Records from a collection
---+---
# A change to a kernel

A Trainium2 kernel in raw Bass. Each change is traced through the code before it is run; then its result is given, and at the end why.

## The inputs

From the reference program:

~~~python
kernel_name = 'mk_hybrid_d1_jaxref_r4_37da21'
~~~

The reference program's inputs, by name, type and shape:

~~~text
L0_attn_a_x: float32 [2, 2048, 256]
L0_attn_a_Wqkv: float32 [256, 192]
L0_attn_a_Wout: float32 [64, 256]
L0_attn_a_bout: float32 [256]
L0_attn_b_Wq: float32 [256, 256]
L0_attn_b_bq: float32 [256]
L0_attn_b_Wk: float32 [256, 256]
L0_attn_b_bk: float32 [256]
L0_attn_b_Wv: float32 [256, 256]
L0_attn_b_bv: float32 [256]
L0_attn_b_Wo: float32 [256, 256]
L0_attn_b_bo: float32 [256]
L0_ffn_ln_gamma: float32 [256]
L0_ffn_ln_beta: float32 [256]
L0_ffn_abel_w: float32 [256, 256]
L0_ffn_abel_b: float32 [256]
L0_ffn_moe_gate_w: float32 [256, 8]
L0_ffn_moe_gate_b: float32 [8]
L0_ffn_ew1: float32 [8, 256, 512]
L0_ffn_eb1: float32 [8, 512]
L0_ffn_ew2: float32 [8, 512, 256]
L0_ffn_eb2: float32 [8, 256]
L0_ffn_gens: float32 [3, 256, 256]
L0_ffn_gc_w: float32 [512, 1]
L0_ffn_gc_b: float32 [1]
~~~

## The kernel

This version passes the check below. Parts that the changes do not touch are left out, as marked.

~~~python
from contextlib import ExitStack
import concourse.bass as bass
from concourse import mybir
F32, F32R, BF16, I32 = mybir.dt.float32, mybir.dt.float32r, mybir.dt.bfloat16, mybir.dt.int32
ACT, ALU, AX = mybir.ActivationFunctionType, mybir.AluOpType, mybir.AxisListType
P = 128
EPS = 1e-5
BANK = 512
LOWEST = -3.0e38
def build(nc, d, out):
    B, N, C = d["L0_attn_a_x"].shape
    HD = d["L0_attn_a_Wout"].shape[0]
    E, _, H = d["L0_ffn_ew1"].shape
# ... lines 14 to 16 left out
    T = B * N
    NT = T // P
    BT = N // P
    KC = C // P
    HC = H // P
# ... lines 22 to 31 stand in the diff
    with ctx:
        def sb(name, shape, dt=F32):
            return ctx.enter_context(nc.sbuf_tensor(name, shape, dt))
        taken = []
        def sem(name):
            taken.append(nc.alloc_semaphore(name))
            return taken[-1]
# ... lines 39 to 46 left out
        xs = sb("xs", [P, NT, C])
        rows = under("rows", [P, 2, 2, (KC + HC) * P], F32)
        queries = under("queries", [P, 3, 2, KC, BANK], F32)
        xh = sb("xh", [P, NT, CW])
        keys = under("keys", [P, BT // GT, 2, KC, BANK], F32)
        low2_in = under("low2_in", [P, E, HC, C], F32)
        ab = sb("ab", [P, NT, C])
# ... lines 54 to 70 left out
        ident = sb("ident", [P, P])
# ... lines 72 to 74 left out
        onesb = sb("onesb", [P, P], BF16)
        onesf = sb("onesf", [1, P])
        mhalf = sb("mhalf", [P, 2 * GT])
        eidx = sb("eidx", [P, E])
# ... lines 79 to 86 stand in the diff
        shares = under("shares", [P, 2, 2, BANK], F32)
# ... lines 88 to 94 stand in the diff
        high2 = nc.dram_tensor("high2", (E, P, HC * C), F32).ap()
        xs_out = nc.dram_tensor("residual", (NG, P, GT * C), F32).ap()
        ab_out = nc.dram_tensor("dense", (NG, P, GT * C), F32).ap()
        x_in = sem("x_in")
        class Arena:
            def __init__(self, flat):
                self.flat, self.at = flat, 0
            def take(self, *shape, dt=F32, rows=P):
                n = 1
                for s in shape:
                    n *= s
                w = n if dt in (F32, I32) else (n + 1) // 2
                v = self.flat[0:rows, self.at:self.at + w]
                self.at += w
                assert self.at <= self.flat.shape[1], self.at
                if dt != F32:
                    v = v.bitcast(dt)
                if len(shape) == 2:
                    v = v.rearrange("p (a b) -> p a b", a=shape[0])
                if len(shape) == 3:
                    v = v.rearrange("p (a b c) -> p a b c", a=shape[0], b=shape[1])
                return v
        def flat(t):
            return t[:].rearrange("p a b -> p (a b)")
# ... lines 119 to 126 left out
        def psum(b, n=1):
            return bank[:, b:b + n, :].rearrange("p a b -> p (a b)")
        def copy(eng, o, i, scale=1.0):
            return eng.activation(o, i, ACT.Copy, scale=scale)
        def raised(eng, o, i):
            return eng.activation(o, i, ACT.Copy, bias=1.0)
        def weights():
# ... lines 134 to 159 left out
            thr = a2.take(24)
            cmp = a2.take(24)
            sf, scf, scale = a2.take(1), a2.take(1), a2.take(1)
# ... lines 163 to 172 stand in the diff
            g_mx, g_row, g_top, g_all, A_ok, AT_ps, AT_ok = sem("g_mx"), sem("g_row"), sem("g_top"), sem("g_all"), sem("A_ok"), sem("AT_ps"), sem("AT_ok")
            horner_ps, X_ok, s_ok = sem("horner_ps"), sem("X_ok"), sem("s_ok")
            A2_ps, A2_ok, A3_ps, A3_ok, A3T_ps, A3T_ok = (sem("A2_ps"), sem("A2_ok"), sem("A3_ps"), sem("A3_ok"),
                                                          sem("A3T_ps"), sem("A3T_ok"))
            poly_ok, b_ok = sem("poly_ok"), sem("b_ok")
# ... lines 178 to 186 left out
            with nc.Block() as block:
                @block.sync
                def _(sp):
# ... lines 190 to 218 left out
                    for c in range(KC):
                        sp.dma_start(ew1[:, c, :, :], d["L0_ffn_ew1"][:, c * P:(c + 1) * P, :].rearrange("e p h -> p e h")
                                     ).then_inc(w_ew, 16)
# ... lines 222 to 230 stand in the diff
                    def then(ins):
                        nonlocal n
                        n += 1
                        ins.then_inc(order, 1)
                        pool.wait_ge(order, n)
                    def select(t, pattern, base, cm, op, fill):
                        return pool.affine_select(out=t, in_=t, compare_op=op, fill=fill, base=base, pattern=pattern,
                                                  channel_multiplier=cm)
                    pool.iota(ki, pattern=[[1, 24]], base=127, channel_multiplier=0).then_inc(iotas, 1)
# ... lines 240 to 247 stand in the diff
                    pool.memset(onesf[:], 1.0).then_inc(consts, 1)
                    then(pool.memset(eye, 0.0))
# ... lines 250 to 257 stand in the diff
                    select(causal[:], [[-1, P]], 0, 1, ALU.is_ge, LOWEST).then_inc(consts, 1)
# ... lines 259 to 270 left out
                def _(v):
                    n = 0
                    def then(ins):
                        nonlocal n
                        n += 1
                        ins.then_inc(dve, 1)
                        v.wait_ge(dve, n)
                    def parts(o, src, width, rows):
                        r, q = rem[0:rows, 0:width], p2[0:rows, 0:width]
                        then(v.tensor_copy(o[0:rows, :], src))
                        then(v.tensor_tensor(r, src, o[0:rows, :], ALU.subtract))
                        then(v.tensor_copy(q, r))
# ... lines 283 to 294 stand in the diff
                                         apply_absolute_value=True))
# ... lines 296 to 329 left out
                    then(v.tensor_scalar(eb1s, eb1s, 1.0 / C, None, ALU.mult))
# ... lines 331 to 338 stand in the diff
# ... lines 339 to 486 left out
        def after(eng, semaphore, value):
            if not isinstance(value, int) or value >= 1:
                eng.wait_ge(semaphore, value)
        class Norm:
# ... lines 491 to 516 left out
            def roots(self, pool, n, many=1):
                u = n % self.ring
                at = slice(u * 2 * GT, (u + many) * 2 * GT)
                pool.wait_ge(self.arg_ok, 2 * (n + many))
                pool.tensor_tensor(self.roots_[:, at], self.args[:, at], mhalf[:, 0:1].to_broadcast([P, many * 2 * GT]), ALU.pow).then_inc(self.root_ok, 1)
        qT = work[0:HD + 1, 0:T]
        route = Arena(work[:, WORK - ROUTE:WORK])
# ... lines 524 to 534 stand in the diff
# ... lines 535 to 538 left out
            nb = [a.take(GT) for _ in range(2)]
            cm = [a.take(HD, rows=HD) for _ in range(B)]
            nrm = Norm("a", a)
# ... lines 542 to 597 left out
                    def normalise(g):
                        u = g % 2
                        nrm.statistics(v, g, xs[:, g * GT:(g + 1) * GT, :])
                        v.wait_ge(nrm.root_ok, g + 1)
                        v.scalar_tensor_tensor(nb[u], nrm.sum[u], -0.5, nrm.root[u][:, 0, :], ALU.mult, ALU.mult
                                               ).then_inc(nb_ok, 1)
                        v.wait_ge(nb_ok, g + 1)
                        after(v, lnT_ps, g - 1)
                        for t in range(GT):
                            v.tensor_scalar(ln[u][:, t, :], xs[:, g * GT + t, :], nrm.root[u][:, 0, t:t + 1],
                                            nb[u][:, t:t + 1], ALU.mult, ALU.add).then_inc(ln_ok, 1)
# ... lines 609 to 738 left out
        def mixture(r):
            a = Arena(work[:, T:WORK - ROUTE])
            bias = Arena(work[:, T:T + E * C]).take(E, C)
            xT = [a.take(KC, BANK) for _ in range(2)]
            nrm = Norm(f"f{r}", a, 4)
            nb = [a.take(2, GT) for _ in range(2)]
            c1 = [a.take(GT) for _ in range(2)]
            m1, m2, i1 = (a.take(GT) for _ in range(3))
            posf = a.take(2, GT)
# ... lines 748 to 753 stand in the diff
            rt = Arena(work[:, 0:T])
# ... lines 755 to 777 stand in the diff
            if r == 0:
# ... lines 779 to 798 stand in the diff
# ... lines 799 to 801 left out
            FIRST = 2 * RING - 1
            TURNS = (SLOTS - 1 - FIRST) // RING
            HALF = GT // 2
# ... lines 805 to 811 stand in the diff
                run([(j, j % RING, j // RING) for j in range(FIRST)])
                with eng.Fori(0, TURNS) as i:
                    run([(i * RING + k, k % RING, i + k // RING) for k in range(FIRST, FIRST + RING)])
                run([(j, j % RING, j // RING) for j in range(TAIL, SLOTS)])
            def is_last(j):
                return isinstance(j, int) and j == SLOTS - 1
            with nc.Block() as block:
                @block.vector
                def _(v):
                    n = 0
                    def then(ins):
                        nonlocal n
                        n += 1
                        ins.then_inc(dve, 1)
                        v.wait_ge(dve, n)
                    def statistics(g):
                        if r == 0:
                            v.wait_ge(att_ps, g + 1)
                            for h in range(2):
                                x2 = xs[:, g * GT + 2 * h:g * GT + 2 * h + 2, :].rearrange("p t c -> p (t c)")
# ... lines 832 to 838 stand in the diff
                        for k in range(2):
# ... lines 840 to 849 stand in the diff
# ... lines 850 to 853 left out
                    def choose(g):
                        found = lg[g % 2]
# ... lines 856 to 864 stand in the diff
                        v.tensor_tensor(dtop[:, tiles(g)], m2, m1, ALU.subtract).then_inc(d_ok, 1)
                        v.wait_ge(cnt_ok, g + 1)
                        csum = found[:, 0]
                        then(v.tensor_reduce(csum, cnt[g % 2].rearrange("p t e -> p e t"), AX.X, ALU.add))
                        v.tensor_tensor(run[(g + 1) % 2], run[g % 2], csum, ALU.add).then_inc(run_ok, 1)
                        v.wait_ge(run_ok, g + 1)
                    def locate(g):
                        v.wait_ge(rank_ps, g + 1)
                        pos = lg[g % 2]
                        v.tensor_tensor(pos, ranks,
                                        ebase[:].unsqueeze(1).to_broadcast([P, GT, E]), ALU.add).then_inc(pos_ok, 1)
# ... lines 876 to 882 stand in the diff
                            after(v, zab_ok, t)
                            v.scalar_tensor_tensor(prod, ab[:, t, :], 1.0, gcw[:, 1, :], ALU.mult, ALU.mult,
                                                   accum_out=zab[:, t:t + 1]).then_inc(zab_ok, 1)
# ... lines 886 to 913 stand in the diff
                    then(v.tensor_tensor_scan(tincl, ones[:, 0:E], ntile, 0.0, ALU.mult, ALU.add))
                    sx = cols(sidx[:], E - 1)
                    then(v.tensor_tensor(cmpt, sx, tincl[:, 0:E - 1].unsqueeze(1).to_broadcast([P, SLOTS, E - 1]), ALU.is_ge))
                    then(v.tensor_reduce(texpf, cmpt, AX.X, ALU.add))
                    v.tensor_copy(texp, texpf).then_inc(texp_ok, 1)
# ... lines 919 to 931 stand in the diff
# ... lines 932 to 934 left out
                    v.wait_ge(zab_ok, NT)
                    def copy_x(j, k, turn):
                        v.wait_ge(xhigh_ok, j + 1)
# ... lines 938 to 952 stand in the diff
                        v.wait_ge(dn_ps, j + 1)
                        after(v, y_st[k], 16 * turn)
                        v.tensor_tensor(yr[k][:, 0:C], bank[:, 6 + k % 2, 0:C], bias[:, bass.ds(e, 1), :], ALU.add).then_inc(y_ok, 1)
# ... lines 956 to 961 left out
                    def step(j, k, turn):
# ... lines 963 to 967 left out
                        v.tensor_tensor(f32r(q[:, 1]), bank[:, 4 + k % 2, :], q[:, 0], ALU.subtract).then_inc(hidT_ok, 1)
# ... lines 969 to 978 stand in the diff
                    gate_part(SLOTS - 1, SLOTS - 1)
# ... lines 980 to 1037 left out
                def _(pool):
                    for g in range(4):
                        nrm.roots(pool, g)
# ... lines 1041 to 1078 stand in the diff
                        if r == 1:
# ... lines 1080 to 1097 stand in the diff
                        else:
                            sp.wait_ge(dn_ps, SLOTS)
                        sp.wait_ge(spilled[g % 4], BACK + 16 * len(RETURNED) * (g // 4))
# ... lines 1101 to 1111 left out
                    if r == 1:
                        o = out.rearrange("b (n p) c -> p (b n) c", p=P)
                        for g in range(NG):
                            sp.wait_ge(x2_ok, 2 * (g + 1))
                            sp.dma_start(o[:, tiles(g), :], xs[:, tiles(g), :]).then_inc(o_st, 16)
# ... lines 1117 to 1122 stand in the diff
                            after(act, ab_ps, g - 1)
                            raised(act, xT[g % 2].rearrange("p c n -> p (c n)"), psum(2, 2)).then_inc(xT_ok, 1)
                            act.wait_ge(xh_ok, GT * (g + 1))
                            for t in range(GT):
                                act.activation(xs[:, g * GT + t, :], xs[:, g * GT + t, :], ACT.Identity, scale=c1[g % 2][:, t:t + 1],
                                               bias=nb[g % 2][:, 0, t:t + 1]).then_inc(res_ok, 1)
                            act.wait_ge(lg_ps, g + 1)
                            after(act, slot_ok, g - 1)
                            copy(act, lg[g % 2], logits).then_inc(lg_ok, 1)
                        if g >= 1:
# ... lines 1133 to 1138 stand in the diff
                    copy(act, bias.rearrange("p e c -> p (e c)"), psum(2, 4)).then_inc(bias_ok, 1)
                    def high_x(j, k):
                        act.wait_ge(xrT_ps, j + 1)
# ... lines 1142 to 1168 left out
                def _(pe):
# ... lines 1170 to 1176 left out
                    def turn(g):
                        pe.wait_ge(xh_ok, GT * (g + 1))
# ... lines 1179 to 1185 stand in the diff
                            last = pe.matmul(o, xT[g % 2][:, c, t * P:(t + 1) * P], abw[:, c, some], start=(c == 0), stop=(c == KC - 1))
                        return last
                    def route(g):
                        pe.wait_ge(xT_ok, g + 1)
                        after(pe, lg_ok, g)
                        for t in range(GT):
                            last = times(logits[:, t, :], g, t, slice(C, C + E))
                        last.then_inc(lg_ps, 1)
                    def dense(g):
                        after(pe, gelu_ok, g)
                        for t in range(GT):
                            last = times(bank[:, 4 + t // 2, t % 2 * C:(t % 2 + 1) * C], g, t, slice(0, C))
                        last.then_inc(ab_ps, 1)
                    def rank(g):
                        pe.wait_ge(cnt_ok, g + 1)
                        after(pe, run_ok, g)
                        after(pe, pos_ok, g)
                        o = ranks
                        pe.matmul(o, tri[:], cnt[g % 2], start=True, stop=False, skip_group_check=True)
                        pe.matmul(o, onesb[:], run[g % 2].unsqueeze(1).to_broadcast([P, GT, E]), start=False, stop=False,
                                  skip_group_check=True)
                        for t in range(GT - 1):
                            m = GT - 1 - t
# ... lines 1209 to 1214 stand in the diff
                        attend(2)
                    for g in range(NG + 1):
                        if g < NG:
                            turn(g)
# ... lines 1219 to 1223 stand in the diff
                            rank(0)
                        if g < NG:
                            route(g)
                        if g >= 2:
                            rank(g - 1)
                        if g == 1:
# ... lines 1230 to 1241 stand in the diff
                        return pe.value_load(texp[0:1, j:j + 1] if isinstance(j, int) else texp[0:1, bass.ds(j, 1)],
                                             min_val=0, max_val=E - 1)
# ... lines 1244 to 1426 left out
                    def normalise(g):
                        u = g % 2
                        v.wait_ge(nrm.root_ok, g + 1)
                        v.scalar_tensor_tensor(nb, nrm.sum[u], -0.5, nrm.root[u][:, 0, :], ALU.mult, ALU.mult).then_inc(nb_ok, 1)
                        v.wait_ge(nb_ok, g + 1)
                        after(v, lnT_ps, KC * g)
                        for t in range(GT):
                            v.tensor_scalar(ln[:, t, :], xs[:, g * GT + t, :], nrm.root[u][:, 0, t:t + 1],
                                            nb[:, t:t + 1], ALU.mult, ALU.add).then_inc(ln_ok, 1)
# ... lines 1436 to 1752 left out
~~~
---+---
YOUR GOAL: Copy the lines above exactly. Start with the line containing "L0_attn_b_bv: float32 [256]", end with the line containing "L0_ffn_ew2: float32 [8, 512, 256]", and include both.

ANSWER SECTION:
L0_attn_b_bv: float32 [256]
L0_attn_b_Wo: float32 [256, 256]
L0_attn_b_bo: float32 [256]
L0_ffn_ln_gamma: float32 [256]
L0_ffn_ln_beta: float32 [256]
L0_ffn_abel_w: float32 [256, 256]
L0_ffn_abel_b: float32 [256]
L0_ffn_moe_gate_w: float32 [256, 8]
L0_ffn_moe_gate_b: float32 [8]
L0_ffn_ew1: float32 [8, 256, 512]
L0_ffn_eb1: float32 [8, 512]
L0_ffn_ew2: float32 [8, 512, 256]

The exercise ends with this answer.